Dr. D. Jaime Alcalde Silva
El autor cita como pórtico un párrafo de Joseph Ratzinger tomado de su obra Ser cristiano en la época neopagana (publicado en español por Ediciones Cristiandad en 1996), donde el entonces Prefecto de la Congregación para la Doctrina de la Fe manifestaba que su posición no era de rechazo a la reforma litúrgica posconciliar, sino de defensa de sus rasgos esenciales en la medida que ellos reflejasen la continuidad orgánica del rito, confiando en que llegaría el día de una esperada reforma de la reforma (p. 7). Esta idea le sirve de carta de ruta para abordar su formidable y completa exposición sobre la situación actual del misal de 1962, permitido por el motu proprio Summorum Pontificum como forma extraordinaria del rito romano, y llamada a contribuir al enriquecimiento de la tercera edición típica del misal promulgado por Pablo VI y reformado por Juan Pablo II (GF 9), para contribuir a dar respuesta a esa urgente necesidad que procede de la evangelización y el ecumenismo como es la armónica reconciliación litúrgica en el seno de la Iglesia (p. 19), con la conciencia de que ninguna tradición litúrgica puede agotar por sí sola el insondable Misterio de Cristo (CEC 1201).
Benedicto XVI
(Foto: Agencia EFE)
Así queda de manifiesto en la Introducción, donde el
autor describe la materia sobre la que versará la obra. Explica ahí la
promulgación del referido motu proprio el 7 de julio de 2007, acompañado de una
carta del papa Benedicto XVI dirigida a los obispos de la Iglesia católica de
rito romano, y completado el 30 de abril de 2011 con la Instrucción Universae Ecclesia dada por la
Pontificia Comisión Ecclesia Dei. Alude,
en fin, a algunos aspectos prácticos relacionados con su investigación, para
acabar con una cita a la humildad, virtud tan cara a la Orden benedictina (cfr.

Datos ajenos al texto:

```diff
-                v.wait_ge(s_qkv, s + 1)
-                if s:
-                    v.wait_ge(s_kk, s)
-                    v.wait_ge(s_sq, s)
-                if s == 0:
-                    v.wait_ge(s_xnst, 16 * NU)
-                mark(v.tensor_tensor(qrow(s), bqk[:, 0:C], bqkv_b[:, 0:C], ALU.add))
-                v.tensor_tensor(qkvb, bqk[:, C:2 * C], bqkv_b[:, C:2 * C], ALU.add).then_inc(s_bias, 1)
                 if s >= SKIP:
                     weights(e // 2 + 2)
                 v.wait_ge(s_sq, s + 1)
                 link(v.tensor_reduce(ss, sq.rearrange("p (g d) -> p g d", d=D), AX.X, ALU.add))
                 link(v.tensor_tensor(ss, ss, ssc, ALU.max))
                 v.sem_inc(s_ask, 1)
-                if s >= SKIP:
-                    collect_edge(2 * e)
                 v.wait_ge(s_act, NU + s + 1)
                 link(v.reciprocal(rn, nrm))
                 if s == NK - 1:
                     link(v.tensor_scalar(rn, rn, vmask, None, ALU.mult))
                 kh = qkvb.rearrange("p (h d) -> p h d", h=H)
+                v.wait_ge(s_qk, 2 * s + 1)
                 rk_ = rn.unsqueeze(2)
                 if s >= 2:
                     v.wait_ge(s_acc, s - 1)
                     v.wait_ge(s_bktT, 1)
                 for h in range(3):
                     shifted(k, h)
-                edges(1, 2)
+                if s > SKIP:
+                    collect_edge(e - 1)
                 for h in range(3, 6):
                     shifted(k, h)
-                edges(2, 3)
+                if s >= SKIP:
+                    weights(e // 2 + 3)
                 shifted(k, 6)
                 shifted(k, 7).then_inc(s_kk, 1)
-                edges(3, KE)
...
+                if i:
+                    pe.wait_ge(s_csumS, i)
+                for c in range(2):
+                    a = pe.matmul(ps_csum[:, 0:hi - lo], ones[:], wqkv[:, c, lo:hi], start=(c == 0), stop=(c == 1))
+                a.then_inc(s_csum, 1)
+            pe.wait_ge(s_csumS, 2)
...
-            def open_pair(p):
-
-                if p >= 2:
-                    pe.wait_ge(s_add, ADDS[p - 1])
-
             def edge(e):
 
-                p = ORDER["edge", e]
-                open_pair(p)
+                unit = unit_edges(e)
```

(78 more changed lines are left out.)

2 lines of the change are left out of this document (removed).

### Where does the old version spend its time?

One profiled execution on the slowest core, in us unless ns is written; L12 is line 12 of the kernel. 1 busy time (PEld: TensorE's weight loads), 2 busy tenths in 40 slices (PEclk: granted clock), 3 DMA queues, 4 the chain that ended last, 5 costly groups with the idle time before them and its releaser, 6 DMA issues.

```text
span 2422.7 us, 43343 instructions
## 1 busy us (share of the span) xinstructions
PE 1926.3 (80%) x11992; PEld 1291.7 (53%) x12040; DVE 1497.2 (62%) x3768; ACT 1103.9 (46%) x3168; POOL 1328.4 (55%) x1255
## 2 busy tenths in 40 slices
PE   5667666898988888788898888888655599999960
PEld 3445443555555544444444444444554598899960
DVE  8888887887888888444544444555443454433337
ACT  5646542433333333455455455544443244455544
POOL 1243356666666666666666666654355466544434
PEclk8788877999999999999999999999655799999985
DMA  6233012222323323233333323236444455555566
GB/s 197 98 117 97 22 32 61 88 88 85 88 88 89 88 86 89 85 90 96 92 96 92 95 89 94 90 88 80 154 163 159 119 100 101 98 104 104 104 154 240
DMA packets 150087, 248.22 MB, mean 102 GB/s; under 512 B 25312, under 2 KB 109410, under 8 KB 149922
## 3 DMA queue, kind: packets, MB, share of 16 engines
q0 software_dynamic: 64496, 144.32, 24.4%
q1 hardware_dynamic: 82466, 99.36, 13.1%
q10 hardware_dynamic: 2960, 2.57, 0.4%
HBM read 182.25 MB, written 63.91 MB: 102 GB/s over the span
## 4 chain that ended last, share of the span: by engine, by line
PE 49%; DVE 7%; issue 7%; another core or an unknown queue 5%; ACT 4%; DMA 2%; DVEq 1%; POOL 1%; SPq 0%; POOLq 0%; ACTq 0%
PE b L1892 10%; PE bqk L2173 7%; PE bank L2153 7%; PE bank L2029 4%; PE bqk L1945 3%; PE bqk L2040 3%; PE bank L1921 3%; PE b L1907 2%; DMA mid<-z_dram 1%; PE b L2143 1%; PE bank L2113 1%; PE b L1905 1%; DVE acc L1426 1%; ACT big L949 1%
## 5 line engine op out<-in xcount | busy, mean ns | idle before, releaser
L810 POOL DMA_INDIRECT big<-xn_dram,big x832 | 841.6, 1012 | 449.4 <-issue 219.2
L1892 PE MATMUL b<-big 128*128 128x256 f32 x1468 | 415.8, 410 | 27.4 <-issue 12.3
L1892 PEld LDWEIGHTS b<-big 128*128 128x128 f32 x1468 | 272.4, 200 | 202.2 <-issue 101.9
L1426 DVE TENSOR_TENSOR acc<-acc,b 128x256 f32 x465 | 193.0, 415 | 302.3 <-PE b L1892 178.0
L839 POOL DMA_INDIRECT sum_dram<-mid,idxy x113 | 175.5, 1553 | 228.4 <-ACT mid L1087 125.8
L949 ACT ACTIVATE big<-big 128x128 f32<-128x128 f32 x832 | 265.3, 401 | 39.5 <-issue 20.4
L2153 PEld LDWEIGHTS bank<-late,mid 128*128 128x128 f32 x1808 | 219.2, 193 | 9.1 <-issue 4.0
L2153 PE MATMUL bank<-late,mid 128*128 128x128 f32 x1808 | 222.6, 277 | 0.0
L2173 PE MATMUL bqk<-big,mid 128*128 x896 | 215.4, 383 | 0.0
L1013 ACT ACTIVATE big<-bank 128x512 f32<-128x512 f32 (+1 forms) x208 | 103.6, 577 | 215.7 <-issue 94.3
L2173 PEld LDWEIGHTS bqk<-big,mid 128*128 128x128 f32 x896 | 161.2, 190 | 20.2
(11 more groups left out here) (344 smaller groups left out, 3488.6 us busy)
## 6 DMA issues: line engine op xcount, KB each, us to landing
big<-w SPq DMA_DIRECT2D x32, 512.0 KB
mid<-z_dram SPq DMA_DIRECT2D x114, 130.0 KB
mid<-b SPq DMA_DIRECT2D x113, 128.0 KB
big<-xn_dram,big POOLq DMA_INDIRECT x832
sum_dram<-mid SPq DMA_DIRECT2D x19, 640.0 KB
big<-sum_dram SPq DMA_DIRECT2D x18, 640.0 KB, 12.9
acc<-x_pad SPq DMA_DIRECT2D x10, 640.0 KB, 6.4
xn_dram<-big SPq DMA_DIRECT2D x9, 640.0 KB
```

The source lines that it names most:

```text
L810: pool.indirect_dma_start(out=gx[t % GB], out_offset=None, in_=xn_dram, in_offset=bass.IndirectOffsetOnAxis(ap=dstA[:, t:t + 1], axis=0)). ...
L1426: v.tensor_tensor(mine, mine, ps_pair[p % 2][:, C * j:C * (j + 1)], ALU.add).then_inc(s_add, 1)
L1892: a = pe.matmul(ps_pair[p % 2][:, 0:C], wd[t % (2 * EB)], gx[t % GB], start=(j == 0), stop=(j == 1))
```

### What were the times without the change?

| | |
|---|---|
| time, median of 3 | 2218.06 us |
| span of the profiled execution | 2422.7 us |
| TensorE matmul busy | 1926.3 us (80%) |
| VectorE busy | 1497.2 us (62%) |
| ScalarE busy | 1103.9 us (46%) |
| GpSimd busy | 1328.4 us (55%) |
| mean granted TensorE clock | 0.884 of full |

el Capítulo VII de su Regla), extraída del discurso que Benedicto XVI pensaba
leer en su anulada vista al Santuario de La Verna (Arezzo, Italia) durante el
mes de mayo de 2012.
Tras ella, abre el cuerpo de la obra un apartado dedicado
a ciertas cuestiones preliminares, donde el autor aborda la evolución del texto
utilizado para la celebración de la Santa Misa con la edición típica del misal
romano de San Juan XXIII y analiza la carta dirigida a los obispos de la
Iglesia católica de rito romano con que Benedicto XVI acompañó el motu proprio
referido a la liturgia tradicional, que el autor mienta como Con grande fiducia por las palabras
italianas con que ella comienza («Con gran confianza y esperanza pongo en
vuestras manos de Pastores […]») después de referir los otros nombres con que
fue publicada en L’Osservatore Romano
y en el Acta Apostolicae Sedis (p. 50).
Como cuestión previa cabe recordar que, con anterioridad
al nuevo rito sancionado por la Constitución apostólica Missale Romanum del beato Pablo VI, el misal romano era (y es
todavía) plenario, de suerte que en él estaba contenido todo lo necesario para
la celebración eucarística, con independencia del número de ministros
intervinientes. Originalmente promulgado por San Pío V (1565-1572) mediante la
bula Quo primum tempore (14 de julio
de 1570), el misal mandado componer por el Concilio de Trento (1545-1563) no
suponía una innovación sobre el rito romano existente y decantado con los
siglos, sino sólo su fijación con miras a su universalización y a la
reafirmación del dogma católico sobre el carácter sacrificial (CEC 1330 y 1357),
la transustanciación (CEC 1376) y la presencia verdadera, real y sustancial de
Cristo en la Eucaristía (CEC 1374)[1]. A
ese mismo fin se enderezada el reconocimiento de todos los misales que tuviesen
una antigüedad probada de doscientos años. El papa Juan XXIII dispuso la
agregación de un nuevo cuerpo de rúbricas a este misal, ordenando la
promulgación de una nueva edición típica merced a un decreto de 23 de junio de
1962, respecto del cual parece que el criterio mayoritario se decanta a favor
de señalar que en él resulta escaso el poso específico de San Pío V (p. 211). En
dicha edición se incluía también una modificación de la oración del Oficio de
Viernes Santo, el que ya había sufrido cambios (como toda la Semana Santa) merced
a la reforma piana de 1955[2]. A
fines de aquel mismo año fue agregada al canon la referencia a San José, obra
de piedad filial que ha sido completada recientemente mediante la incorporación
del Santo Patriarca en las restantes tres plegarias eucarísticas del nuevo
misal por decreto de la Congregación del Culto Divino y Disciplina de los
Sacramentos de 1 de mayo de 2013. Tal era el estado del misal romano al
comienzo y durante del Concilio Vaticano II, el que habría de alterar
sustancialmente la forma de celebración de la Santa Misa más allá de la
cuestión lingüística (SC 36) o de la orientación del sacerdote (IGMR 299),
también posibles en la hoy denominada forma ordinaria.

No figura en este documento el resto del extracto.